> Task item:
Below are some entries. Copy each line that holds the string "bias".

Items from a data source
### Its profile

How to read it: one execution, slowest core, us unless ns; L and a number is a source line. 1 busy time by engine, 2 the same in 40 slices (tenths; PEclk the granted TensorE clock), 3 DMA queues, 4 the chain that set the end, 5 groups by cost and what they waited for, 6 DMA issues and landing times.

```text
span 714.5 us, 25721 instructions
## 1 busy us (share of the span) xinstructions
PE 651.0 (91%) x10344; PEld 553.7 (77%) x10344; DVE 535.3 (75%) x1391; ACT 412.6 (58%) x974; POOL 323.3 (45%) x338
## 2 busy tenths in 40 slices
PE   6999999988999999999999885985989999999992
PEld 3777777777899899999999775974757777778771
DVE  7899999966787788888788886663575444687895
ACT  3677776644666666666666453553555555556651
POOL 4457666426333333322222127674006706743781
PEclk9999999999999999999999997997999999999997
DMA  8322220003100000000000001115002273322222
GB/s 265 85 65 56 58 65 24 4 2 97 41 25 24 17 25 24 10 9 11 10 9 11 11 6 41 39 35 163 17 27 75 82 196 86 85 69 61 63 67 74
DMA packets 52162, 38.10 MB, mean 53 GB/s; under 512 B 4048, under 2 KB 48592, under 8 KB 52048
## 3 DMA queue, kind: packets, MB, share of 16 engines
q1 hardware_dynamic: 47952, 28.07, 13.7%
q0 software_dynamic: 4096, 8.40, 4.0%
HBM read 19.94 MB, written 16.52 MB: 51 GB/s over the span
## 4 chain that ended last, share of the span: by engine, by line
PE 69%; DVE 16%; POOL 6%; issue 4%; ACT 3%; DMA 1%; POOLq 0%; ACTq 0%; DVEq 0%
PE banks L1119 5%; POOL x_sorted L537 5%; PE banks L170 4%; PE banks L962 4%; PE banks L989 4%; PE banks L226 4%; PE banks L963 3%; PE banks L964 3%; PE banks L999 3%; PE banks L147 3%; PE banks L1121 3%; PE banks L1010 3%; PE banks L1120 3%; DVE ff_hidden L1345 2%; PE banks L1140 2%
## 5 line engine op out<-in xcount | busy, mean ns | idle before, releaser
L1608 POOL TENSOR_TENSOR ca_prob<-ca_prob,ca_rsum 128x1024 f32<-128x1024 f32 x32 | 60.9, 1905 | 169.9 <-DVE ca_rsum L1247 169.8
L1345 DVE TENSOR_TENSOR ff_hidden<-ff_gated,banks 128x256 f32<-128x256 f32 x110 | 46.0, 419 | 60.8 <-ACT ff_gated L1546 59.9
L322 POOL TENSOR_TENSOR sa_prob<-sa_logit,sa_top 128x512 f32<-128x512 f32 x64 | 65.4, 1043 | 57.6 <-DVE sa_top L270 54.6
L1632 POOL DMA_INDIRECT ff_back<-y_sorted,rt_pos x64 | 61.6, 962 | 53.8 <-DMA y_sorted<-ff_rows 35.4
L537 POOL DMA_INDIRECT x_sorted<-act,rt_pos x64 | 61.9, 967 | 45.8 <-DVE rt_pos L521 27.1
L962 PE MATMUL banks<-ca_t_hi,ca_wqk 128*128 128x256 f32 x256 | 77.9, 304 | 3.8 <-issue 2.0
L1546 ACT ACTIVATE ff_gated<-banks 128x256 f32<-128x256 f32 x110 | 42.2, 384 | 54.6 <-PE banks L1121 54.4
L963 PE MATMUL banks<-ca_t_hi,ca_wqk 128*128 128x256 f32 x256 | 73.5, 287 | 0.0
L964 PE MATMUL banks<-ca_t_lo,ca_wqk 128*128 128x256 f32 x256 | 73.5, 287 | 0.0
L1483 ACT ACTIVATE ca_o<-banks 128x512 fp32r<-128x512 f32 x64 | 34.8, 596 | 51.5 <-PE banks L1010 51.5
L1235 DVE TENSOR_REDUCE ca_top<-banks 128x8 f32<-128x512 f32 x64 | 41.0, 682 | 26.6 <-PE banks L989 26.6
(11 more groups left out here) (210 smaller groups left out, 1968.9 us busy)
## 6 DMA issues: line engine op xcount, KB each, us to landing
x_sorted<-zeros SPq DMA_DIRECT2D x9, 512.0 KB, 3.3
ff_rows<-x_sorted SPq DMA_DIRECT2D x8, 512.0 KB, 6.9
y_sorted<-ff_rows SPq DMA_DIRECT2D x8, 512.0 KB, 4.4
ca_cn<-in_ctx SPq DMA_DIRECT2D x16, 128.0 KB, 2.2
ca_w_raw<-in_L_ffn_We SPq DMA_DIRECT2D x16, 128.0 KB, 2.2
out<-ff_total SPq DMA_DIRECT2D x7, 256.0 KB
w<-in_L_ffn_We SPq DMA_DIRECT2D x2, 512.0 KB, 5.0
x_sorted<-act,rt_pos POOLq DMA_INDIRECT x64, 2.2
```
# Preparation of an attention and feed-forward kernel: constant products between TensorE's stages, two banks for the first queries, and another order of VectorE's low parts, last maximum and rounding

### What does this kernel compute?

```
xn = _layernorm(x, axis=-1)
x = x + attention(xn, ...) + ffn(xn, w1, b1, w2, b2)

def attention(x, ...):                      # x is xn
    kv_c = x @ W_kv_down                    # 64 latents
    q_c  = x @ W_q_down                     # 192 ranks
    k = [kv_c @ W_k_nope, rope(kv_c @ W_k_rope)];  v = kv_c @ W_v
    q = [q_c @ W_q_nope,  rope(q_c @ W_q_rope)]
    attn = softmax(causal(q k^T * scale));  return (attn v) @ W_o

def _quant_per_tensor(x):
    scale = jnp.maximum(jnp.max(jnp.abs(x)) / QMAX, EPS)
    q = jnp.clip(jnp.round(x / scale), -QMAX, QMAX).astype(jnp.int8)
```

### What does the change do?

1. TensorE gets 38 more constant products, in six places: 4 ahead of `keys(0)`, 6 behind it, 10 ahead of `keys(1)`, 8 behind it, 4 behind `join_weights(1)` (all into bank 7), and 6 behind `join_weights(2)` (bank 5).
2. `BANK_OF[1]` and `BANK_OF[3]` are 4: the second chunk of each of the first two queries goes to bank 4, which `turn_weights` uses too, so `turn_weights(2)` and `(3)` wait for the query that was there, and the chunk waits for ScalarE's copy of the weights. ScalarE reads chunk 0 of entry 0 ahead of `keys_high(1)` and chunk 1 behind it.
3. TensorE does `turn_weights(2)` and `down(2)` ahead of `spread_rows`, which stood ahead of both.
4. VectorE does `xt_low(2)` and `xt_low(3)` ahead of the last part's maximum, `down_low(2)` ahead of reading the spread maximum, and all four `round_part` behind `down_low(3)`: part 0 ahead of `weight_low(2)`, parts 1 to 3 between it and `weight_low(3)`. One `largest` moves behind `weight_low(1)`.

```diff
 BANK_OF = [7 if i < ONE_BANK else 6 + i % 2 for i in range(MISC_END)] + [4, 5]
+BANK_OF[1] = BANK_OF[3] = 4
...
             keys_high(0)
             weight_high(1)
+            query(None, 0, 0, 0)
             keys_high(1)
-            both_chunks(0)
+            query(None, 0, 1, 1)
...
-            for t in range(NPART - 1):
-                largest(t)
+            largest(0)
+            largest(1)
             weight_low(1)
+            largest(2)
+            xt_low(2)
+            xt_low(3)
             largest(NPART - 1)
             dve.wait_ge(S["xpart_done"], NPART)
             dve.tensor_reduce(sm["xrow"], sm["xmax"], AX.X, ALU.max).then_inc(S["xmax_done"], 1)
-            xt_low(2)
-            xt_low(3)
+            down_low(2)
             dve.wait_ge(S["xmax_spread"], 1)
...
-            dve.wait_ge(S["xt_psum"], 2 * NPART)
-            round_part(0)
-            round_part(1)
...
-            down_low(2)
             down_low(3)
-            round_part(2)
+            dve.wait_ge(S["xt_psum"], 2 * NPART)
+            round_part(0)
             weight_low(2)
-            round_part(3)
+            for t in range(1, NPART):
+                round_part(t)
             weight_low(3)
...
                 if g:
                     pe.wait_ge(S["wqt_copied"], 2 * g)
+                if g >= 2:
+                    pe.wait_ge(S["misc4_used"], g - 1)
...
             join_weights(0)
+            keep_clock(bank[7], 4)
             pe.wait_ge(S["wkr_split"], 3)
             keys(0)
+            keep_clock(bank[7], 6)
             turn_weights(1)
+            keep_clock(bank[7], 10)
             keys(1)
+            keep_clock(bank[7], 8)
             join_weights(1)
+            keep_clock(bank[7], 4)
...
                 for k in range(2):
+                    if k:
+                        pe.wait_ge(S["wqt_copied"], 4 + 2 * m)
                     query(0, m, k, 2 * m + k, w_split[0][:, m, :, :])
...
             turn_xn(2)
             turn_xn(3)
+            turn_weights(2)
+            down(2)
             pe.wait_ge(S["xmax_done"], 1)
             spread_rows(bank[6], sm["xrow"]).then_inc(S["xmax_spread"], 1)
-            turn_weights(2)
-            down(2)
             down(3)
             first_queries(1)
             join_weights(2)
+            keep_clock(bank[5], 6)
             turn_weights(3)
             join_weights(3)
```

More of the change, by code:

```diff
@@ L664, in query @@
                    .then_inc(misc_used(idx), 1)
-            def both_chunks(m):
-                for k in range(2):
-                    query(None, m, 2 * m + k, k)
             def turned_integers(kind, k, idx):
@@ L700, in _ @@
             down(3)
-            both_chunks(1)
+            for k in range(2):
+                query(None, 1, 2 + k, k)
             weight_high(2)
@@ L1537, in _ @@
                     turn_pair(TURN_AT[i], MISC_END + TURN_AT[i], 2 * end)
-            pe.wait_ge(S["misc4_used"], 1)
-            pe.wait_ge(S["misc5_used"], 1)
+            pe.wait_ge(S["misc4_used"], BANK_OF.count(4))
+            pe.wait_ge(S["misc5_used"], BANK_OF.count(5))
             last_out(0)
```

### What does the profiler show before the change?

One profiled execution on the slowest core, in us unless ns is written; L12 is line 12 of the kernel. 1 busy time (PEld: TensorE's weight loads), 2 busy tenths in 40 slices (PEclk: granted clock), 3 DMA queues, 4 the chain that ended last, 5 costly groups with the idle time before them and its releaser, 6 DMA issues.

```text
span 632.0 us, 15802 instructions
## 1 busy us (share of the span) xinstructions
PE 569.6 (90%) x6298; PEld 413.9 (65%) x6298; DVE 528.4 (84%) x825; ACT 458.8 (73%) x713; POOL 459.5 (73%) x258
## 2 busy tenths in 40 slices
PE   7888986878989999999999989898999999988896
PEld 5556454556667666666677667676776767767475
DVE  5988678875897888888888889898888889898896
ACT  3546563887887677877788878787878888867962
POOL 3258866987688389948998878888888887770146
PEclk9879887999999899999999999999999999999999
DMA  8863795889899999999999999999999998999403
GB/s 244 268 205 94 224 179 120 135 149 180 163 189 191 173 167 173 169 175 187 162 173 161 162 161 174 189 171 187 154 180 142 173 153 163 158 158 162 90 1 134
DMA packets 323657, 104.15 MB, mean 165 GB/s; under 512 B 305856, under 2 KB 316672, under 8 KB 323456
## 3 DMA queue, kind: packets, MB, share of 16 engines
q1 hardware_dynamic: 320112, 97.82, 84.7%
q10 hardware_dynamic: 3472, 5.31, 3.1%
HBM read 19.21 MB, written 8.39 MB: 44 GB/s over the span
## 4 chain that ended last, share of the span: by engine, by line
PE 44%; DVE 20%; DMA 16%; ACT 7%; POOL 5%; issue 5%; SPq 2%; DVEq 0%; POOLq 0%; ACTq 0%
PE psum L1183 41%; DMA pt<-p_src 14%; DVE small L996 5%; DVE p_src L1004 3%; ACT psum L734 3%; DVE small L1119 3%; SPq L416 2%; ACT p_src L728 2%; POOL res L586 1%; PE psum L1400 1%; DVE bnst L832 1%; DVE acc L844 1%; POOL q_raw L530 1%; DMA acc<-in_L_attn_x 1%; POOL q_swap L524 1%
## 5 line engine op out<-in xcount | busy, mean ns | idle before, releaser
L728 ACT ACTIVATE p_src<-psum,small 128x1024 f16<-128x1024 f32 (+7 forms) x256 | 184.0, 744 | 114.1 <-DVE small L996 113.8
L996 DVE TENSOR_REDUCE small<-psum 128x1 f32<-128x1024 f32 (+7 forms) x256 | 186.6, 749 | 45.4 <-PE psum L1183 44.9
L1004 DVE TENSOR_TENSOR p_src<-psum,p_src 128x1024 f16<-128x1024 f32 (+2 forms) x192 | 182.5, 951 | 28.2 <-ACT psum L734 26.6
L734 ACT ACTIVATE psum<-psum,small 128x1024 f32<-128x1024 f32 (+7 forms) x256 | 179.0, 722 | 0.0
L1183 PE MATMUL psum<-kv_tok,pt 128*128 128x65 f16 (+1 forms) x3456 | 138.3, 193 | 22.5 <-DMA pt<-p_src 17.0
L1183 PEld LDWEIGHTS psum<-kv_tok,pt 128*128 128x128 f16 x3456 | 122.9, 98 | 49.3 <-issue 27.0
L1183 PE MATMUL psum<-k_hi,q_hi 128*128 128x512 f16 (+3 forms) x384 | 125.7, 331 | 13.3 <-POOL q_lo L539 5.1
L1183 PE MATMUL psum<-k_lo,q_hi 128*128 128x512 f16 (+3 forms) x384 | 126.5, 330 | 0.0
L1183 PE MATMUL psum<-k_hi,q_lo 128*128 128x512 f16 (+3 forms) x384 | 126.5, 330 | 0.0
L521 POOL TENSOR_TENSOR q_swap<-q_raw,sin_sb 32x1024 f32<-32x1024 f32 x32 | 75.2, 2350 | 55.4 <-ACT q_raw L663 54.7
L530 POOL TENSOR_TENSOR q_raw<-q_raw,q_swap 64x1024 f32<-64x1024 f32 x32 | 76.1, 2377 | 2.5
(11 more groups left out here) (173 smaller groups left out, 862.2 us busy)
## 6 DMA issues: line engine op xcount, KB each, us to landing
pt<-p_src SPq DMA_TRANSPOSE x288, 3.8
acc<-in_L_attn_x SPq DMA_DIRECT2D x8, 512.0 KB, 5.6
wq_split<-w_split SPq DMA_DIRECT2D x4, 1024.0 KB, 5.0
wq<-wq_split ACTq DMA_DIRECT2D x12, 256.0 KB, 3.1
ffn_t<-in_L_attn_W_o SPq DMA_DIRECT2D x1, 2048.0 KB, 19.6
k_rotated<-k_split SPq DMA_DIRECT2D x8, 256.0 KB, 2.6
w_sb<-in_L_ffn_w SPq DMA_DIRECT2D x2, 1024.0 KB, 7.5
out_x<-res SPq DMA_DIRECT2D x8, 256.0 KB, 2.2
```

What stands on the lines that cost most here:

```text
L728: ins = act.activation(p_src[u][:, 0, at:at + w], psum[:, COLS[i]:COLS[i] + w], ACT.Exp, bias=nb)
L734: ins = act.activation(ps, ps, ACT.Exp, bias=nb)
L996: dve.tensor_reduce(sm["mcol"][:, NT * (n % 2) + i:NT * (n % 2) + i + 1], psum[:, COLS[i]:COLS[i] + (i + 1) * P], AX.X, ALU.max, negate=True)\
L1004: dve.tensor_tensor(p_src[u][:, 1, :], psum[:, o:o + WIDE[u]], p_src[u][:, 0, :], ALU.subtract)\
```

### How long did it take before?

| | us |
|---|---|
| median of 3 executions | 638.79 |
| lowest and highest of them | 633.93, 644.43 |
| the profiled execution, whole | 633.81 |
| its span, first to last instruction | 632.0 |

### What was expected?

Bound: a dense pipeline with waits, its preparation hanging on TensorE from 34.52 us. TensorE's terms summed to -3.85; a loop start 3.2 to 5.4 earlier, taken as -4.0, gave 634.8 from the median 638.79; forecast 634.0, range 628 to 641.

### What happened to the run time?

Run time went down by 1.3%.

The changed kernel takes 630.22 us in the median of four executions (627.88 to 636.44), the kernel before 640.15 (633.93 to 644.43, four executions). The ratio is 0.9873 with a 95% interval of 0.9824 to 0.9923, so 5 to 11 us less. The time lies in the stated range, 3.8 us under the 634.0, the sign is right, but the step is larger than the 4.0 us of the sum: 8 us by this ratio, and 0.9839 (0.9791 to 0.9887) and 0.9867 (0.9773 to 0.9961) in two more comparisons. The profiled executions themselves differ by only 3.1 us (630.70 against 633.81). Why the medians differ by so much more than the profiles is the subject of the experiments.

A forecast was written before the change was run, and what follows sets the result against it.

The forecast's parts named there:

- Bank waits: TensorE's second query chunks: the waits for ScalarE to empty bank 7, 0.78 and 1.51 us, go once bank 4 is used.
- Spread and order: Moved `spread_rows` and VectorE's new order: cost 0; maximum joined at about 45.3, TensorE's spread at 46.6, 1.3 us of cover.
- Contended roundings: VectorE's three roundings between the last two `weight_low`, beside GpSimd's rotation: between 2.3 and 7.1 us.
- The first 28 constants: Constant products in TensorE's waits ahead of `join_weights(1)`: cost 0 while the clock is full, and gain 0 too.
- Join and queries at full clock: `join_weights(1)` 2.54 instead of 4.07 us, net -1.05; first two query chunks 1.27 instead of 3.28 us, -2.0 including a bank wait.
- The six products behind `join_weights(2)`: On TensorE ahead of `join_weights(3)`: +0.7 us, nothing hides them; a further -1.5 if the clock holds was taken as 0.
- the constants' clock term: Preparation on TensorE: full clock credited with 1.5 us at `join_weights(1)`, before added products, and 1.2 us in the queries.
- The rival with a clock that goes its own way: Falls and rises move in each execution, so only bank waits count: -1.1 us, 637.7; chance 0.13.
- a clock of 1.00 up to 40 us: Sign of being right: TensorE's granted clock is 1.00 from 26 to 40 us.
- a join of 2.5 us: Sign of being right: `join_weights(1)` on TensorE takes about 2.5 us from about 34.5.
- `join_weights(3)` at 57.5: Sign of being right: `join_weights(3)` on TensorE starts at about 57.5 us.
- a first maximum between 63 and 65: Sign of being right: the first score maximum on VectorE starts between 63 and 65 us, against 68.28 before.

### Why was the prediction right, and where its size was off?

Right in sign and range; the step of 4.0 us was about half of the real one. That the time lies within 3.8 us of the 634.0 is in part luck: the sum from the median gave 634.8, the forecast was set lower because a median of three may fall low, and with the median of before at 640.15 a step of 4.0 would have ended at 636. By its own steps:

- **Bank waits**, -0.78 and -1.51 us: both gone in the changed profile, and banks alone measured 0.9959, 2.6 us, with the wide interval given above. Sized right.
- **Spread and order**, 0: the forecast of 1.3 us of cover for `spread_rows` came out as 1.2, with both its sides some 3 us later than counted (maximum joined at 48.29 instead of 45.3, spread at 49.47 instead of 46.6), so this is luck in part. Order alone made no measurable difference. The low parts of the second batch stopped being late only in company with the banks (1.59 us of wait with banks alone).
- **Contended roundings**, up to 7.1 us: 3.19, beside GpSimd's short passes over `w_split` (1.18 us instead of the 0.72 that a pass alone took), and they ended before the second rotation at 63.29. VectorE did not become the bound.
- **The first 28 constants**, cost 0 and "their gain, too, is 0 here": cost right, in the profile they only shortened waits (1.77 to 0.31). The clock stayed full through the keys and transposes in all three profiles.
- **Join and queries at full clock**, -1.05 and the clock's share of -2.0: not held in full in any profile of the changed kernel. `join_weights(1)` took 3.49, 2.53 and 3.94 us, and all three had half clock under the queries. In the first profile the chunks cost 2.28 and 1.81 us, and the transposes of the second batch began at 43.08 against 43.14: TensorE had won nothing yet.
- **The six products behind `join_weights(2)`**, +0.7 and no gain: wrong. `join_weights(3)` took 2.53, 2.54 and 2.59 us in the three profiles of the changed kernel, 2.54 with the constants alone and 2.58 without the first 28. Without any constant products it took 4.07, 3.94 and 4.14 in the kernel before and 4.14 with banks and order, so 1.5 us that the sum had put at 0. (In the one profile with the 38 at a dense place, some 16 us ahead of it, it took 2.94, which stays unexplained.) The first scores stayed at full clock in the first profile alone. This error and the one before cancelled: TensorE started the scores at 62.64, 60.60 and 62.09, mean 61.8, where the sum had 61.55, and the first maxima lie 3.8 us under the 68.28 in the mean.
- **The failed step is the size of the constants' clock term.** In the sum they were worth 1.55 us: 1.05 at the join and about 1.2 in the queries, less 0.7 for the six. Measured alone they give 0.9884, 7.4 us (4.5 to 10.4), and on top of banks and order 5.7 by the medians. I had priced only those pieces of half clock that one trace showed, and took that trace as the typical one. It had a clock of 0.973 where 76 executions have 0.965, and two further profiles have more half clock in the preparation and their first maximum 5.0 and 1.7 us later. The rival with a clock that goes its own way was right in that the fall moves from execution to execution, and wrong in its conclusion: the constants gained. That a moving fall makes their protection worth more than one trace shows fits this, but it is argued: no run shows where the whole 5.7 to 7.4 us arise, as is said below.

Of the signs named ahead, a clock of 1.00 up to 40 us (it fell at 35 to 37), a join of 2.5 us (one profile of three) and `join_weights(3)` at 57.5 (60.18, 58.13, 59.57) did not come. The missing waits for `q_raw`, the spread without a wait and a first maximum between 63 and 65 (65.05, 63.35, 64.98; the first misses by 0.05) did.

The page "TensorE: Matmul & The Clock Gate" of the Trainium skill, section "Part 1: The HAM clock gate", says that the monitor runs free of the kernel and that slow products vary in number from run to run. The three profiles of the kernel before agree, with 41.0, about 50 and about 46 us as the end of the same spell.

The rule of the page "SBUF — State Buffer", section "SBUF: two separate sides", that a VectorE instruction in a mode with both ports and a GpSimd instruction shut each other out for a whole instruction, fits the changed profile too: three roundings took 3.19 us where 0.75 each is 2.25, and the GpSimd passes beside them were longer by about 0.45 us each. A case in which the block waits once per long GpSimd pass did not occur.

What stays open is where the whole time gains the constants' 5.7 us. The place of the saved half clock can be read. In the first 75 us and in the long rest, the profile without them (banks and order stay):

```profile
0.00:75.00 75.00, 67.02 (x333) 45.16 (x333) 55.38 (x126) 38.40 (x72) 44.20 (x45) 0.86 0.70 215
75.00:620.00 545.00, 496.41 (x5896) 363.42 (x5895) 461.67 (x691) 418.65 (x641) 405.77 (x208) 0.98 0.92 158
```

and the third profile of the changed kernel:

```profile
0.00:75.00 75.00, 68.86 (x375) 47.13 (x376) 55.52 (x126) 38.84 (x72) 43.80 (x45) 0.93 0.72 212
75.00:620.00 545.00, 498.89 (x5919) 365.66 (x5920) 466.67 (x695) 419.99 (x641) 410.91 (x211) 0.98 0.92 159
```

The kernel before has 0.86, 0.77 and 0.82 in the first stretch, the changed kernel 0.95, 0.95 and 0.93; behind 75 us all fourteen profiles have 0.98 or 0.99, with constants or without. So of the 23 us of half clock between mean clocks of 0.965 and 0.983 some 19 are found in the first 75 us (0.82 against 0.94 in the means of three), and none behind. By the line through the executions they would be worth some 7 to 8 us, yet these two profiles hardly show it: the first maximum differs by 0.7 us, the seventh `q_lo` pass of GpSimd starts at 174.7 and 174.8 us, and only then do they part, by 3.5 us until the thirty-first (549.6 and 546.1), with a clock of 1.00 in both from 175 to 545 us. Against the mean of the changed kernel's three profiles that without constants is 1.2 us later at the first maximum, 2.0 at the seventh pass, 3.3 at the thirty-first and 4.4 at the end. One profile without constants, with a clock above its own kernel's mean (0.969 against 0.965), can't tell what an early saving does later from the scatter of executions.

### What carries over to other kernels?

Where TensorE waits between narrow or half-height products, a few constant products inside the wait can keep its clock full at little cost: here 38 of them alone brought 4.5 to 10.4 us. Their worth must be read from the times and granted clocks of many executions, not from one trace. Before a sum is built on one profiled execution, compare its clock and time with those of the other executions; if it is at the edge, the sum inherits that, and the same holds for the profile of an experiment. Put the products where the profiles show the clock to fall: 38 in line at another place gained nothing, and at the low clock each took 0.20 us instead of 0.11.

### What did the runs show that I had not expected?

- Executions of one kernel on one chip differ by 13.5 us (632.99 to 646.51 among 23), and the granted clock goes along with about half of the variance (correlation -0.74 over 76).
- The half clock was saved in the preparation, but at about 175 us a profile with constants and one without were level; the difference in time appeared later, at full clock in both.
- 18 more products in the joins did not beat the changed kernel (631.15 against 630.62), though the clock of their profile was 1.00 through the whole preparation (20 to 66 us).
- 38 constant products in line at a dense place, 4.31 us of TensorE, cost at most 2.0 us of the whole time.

> Result of this task:
L728: ins = act.activation(p_src[u][:, 0, at:at + w], psum[:, COLS[i]:COLS[i] + w], ACT.Exp, bias=nb)
L734: ins = act.activation(ps, ps, ACT.Exp, bias=nb)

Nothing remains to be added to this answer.